### WHAT YOU ARE ASKED TO DO
When the line containing "# Reordering the" is found in the data below, copy it and each line after it through the line containing "### Which lines change?", exactly and with no others.

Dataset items
********
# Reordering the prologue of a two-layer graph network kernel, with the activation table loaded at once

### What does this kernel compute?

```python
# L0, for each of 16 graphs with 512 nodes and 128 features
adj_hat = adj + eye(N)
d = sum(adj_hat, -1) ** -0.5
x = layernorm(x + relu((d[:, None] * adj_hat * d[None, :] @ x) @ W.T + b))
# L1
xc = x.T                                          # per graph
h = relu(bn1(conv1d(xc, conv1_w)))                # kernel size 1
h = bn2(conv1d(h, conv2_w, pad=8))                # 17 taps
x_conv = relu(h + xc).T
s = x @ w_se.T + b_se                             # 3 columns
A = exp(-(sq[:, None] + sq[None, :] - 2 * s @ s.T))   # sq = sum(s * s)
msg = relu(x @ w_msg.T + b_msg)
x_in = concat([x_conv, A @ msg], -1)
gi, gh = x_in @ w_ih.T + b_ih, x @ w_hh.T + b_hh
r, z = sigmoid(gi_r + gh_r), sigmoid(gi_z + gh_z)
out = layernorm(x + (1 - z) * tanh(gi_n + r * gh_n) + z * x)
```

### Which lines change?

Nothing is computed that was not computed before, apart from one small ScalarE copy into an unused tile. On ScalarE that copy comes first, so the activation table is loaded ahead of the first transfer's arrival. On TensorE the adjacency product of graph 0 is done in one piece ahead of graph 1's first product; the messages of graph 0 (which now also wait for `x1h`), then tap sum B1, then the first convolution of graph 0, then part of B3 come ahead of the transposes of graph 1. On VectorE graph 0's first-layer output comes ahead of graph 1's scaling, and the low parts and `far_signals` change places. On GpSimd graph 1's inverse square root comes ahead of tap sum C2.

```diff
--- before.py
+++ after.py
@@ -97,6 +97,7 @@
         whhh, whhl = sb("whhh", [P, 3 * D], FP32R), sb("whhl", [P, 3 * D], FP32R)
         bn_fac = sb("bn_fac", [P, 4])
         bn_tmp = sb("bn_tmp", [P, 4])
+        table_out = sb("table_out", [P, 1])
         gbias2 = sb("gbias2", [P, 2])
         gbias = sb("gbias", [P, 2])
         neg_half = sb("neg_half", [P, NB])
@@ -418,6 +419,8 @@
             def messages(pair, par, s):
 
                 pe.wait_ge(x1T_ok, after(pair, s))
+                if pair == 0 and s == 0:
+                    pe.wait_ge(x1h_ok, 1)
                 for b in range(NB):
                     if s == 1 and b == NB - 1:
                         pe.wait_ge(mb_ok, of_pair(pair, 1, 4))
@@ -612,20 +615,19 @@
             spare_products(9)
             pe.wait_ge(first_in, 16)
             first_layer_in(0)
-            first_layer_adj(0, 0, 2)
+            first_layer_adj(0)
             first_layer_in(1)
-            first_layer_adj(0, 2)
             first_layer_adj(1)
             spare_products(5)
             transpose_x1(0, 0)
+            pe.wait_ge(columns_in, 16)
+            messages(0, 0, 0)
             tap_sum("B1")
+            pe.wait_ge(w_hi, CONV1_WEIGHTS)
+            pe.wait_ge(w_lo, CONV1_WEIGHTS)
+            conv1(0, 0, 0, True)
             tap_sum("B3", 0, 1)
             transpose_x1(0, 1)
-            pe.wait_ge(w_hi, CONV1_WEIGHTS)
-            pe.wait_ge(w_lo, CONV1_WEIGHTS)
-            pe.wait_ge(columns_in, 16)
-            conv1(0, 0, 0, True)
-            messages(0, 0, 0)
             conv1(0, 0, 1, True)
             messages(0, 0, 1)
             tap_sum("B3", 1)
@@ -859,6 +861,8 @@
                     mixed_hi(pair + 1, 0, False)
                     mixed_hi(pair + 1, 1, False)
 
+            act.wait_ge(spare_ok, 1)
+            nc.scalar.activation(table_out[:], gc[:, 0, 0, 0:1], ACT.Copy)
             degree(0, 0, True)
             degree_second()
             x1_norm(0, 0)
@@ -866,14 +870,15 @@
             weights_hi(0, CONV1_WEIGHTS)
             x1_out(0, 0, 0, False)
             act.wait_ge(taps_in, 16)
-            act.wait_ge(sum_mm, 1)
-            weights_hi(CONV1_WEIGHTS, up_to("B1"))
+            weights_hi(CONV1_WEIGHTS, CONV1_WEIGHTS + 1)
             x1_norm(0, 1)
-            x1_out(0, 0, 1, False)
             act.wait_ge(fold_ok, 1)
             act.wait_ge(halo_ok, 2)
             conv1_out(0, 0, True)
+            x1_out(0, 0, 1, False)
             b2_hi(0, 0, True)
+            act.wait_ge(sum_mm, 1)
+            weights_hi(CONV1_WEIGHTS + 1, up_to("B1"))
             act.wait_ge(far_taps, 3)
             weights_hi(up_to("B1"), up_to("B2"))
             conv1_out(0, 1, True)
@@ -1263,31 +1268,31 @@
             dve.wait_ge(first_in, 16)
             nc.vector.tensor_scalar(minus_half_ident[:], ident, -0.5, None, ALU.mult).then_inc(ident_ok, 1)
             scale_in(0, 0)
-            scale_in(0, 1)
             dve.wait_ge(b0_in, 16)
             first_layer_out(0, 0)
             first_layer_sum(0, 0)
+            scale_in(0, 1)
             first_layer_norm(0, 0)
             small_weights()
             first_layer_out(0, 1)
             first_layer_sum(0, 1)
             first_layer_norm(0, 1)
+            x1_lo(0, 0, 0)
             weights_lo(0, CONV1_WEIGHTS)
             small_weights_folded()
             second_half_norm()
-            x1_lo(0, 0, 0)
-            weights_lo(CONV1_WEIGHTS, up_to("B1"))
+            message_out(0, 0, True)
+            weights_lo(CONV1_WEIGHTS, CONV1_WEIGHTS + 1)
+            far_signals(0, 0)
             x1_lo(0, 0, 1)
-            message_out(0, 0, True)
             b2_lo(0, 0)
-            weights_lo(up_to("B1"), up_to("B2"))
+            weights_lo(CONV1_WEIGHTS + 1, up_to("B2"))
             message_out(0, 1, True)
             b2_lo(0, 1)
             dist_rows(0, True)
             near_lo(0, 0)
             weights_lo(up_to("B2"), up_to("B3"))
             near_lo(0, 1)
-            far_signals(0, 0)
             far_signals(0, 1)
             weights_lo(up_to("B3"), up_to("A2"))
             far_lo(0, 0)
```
********
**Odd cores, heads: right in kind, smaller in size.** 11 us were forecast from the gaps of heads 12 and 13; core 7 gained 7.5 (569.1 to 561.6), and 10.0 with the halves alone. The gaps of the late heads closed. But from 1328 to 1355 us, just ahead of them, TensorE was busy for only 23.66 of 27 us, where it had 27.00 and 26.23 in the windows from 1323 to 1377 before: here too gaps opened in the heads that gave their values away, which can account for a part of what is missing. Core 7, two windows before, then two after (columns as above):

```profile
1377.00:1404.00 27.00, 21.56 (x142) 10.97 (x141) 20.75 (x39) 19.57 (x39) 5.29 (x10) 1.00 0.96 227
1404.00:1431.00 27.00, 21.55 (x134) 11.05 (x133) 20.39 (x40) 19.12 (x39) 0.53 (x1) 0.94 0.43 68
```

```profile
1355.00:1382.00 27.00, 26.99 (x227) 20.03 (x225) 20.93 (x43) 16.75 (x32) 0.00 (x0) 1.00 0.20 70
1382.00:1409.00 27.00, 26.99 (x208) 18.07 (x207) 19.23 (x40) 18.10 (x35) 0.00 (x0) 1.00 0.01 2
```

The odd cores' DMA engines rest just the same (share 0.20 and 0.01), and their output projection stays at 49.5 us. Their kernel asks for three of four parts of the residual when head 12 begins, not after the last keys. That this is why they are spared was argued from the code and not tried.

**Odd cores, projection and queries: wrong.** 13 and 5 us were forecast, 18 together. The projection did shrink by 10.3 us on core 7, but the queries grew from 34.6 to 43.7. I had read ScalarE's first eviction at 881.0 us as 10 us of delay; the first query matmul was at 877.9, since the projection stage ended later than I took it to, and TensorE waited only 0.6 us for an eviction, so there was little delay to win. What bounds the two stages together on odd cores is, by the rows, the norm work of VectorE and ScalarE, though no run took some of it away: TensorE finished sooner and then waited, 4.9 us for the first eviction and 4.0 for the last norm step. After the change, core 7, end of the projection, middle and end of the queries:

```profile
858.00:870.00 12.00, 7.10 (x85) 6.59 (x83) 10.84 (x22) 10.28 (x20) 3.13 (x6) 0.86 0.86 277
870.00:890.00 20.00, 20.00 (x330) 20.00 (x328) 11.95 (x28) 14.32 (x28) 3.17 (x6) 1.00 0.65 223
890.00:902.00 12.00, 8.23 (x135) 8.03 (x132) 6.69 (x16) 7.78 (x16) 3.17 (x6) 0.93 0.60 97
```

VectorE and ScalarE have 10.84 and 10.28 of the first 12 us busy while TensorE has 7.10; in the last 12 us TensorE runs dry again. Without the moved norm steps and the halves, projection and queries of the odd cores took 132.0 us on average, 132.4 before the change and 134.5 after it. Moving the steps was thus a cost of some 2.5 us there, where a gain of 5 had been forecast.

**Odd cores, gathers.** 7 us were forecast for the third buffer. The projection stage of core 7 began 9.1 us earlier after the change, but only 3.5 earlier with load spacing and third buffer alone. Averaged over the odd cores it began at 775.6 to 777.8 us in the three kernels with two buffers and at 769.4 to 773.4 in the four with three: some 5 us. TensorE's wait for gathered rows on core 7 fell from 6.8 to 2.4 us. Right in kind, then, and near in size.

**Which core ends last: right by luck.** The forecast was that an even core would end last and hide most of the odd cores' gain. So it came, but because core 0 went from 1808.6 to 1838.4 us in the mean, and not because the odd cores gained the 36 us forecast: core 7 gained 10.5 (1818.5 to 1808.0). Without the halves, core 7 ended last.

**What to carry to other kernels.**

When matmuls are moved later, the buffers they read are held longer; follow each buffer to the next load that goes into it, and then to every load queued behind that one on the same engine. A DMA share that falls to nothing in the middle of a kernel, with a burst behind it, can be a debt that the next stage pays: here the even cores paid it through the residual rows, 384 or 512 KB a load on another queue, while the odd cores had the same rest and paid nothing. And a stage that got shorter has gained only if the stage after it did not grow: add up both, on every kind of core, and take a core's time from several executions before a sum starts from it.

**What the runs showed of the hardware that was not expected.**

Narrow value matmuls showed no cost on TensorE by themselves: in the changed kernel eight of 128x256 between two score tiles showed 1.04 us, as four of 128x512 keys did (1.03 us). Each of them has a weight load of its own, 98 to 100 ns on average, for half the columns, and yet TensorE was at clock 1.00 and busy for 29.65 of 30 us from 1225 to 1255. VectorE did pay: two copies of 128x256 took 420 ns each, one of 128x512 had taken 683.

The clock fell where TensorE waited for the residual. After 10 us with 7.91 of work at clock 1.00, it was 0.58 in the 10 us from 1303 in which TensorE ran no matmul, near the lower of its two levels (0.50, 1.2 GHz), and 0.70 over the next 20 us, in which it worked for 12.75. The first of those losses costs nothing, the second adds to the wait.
********
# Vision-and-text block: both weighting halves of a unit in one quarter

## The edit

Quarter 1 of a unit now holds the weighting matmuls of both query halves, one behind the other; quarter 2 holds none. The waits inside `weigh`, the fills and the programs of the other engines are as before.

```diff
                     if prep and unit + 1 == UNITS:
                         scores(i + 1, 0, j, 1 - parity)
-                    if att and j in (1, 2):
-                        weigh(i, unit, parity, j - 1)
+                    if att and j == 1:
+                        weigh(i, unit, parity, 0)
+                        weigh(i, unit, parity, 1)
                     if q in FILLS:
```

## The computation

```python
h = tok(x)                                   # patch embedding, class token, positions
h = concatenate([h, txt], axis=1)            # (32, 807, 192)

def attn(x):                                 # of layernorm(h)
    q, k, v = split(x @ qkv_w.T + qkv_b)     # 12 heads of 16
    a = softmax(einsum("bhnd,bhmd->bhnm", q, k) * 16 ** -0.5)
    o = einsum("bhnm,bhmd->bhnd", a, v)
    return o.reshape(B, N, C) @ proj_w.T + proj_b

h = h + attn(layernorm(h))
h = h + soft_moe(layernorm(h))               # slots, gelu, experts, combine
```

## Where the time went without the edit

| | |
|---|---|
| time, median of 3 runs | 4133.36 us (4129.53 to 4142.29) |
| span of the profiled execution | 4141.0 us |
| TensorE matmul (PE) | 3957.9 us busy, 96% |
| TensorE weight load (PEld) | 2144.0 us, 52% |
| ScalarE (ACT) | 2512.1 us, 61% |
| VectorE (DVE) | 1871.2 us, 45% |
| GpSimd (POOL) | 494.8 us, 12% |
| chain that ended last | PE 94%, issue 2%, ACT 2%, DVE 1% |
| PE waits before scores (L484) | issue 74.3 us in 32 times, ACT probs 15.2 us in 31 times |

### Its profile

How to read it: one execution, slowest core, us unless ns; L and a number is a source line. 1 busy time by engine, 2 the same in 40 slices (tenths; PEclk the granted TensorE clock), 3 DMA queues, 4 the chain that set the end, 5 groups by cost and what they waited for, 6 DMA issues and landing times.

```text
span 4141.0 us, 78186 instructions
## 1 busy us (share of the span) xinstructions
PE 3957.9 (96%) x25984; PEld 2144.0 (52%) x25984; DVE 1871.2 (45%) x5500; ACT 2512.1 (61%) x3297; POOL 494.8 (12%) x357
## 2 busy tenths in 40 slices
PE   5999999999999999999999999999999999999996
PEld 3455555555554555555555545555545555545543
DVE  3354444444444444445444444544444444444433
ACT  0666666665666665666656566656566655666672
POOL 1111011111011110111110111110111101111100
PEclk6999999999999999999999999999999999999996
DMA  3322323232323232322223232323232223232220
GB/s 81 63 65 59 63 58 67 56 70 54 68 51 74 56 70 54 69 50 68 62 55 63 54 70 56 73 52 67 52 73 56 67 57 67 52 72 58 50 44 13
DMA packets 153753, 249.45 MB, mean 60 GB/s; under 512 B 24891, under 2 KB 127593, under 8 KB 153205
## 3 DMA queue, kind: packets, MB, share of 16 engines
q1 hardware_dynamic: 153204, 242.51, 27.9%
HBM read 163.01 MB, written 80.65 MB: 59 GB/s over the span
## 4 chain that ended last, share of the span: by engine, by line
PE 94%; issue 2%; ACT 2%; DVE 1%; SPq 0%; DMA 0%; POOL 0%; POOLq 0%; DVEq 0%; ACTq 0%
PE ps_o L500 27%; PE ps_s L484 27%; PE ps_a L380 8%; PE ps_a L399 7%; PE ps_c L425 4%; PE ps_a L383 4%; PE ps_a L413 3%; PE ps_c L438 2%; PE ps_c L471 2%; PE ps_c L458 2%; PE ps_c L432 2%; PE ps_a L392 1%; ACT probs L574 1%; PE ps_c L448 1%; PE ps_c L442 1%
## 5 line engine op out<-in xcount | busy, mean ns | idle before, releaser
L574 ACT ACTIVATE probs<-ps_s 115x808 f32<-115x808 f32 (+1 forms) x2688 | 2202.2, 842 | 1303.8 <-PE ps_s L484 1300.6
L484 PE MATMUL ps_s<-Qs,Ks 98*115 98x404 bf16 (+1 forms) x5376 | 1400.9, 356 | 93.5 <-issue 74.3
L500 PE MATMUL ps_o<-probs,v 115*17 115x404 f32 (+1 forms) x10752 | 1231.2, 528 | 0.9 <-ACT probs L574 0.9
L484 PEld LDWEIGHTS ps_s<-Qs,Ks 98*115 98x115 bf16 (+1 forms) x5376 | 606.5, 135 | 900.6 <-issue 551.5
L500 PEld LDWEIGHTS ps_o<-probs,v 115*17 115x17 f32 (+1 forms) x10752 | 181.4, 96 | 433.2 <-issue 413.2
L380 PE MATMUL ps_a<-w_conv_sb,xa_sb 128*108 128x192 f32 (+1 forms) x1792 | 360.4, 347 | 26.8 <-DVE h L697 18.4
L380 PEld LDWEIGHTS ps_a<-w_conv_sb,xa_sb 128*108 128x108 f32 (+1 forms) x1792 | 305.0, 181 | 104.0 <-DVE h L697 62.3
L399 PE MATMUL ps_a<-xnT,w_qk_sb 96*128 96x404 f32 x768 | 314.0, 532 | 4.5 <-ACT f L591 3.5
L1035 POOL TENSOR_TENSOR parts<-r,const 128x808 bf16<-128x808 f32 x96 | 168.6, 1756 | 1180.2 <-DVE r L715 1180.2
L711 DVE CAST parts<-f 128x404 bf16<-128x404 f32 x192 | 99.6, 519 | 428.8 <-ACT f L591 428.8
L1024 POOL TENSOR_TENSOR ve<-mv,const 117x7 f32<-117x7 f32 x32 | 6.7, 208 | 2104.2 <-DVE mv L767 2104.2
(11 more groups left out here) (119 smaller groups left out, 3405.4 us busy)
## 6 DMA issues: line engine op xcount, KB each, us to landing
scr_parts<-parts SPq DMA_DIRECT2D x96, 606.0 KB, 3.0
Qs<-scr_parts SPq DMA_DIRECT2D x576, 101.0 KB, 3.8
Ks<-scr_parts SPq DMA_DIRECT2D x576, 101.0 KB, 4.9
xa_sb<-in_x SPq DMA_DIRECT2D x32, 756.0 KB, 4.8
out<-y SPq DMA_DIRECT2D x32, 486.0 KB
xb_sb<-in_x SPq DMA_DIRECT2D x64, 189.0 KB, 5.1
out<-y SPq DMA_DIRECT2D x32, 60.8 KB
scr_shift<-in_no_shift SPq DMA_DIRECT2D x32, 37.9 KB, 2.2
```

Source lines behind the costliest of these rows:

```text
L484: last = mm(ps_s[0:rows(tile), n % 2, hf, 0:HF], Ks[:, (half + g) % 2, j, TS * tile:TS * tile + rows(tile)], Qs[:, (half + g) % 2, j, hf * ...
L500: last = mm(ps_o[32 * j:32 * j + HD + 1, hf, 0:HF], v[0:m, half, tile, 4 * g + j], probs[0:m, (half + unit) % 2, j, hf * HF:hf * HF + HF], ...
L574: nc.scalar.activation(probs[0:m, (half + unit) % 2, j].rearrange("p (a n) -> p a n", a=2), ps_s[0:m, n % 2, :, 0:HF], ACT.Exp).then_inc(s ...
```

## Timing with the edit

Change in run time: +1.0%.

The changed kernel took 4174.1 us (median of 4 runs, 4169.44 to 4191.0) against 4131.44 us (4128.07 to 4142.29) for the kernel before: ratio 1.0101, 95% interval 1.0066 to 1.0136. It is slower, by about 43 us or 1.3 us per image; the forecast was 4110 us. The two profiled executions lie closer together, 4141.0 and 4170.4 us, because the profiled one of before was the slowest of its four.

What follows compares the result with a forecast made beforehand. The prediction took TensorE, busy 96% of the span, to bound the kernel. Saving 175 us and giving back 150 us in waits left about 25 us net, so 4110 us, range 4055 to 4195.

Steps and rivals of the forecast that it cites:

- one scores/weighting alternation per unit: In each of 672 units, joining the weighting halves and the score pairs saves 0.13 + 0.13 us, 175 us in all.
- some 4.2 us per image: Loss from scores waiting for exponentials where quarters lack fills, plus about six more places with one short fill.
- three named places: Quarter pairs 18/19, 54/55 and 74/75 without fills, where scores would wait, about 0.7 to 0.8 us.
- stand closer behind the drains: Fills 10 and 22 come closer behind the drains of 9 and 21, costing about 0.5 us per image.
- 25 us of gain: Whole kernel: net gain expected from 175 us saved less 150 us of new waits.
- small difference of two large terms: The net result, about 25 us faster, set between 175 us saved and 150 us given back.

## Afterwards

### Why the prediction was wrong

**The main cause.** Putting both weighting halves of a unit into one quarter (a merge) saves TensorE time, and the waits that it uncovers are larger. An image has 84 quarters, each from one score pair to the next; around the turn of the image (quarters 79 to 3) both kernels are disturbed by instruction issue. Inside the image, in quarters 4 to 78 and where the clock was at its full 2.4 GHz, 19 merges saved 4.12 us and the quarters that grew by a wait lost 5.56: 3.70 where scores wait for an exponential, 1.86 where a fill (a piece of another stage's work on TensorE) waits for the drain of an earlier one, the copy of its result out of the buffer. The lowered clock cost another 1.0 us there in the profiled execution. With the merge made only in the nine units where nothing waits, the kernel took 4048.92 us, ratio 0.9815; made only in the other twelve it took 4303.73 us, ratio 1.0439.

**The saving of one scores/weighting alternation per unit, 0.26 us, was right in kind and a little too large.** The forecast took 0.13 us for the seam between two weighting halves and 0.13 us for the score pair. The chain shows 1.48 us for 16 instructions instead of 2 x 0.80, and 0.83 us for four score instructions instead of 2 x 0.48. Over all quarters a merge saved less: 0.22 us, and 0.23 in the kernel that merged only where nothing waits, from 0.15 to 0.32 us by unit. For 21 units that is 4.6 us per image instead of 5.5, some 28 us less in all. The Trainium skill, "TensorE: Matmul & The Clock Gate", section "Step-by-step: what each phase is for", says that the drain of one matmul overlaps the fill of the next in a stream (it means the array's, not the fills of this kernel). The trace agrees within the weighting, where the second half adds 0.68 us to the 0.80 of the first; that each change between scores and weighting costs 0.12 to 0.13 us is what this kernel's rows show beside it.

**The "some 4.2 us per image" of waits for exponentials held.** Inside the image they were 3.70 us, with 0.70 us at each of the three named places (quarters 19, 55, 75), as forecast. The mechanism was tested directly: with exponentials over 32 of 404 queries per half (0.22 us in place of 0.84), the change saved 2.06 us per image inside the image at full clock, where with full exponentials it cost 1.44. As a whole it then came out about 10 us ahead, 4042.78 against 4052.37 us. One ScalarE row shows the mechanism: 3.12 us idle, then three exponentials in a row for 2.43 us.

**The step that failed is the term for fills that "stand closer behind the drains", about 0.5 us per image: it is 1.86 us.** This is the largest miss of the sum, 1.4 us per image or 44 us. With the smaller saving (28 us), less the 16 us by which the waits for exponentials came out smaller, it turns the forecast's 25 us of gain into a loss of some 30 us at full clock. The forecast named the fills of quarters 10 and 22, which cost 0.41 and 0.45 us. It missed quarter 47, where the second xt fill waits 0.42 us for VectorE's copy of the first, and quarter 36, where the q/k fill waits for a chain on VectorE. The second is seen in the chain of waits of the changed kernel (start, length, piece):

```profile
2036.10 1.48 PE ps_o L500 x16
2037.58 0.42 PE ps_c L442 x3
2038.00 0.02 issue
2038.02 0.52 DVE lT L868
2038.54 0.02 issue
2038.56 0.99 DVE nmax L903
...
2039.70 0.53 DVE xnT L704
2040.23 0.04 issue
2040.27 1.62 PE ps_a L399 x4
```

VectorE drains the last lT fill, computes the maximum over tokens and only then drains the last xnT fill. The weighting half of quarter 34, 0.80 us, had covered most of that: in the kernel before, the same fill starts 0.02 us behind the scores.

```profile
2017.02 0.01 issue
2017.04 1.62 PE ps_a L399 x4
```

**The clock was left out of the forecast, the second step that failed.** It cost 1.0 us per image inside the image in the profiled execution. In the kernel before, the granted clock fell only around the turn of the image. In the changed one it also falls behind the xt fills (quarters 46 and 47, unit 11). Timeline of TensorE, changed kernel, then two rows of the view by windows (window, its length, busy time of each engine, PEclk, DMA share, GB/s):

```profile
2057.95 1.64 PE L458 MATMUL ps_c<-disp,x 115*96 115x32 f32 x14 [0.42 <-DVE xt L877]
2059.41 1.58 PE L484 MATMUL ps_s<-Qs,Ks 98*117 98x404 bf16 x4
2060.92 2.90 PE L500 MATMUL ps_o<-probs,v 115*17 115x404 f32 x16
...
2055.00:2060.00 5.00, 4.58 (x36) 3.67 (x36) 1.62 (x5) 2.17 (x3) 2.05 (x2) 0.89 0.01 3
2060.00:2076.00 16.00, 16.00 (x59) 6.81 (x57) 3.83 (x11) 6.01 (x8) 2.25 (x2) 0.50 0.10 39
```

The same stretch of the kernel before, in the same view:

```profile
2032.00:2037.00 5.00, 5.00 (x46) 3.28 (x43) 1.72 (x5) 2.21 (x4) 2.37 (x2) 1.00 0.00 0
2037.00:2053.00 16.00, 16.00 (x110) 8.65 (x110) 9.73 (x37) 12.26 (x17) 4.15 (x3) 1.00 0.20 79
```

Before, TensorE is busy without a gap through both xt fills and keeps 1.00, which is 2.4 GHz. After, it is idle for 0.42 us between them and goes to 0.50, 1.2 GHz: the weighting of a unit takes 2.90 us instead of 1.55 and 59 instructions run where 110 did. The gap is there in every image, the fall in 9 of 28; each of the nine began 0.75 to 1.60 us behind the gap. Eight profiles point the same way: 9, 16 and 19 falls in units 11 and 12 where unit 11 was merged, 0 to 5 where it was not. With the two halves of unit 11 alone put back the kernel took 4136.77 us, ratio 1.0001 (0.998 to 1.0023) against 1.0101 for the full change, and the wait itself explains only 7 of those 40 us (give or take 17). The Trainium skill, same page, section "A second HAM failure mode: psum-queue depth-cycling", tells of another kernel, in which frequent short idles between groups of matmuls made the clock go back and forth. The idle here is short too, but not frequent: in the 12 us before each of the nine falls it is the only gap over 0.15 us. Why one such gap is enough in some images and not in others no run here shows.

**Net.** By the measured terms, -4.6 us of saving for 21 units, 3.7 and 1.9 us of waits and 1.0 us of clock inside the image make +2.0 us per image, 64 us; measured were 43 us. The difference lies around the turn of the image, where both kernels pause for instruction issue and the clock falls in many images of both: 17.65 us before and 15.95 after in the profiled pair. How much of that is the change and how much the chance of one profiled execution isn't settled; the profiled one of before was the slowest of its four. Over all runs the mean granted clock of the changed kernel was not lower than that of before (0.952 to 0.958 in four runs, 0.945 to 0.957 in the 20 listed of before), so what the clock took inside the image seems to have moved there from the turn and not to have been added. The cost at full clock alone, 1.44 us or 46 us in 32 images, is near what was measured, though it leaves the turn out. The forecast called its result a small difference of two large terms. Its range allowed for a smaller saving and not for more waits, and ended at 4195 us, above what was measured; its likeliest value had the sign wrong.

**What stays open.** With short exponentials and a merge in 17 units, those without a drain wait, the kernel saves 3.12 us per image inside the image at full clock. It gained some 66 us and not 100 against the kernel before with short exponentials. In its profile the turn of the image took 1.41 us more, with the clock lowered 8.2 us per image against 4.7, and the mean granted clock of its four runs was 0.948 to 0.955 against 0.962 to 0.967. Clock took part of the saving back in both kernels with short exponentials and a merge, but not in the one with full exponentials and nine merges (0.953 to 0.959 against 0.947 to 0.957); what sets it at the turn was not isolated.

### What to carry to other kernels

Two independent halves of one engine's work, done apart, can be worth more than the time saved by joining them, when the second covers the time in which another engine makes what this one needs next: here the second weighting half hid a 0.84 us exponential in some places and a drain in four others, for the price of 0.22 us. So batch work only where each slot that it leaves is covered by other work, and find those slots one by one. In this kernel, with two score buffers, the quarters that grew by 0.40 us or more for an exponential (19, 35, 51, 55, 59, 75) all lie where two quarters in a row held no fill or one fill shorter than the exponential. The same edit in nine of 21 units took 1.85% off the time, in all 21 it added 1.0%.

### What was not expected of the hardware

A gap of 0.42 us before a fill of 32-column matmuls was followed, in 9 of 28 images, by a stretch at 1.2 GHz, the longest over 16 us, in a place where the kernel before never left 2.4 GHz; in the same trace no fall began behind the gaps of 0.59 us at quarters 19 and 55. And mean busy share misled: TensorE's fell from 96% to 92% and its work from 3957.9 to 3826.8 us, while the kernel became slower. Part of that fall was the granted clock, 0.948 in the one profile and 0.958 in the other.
********
### EXERCISE SOLUTION
# Reordering the prologue of a two-layer graph network kernel, with the activation table loaded at once

### What does this kernel compute?

```python
# L0, for each of 16 graphs with 512 nodes and 128 features
adj_hat = adj + eye(N)
d = sum(adj_hat, -1) ** -0.5
x = layernorm(x + relu((d[:, None] * adj_hat * d[None, :] @ x) @ W.T + b))
# L1
xc = x.T                                          # per graph
h = relu(bn1(conv1d(xc, conv1_w)))                # kernel size 1
h = bn2(conv1d(h, conv2_w, pad=8))                # 17 taps
x_conv = relu(h + xc).T
s = x @ w_se.T + b_se                             # 3 columns
A = exp(-(sq[:, None] + sq[None, :] - 2 * s @ s.T))   # sq = sum(s * s)
msg = relu(x @ w_msg.T + b_msg)
x_in = concat([x_conv, A @ msg], -1)
gi, gh = x_in @ w_ih.T + b_ih, x @ w_hh.T + b_hh
r, z = sigmoid(gi_r + gh_r), sigmoid(gi_z + gh_z)
out = layernorm(x + (1 - z) * tanh(gi_n + r * gh_n) + z * x)
```

### Which lines change?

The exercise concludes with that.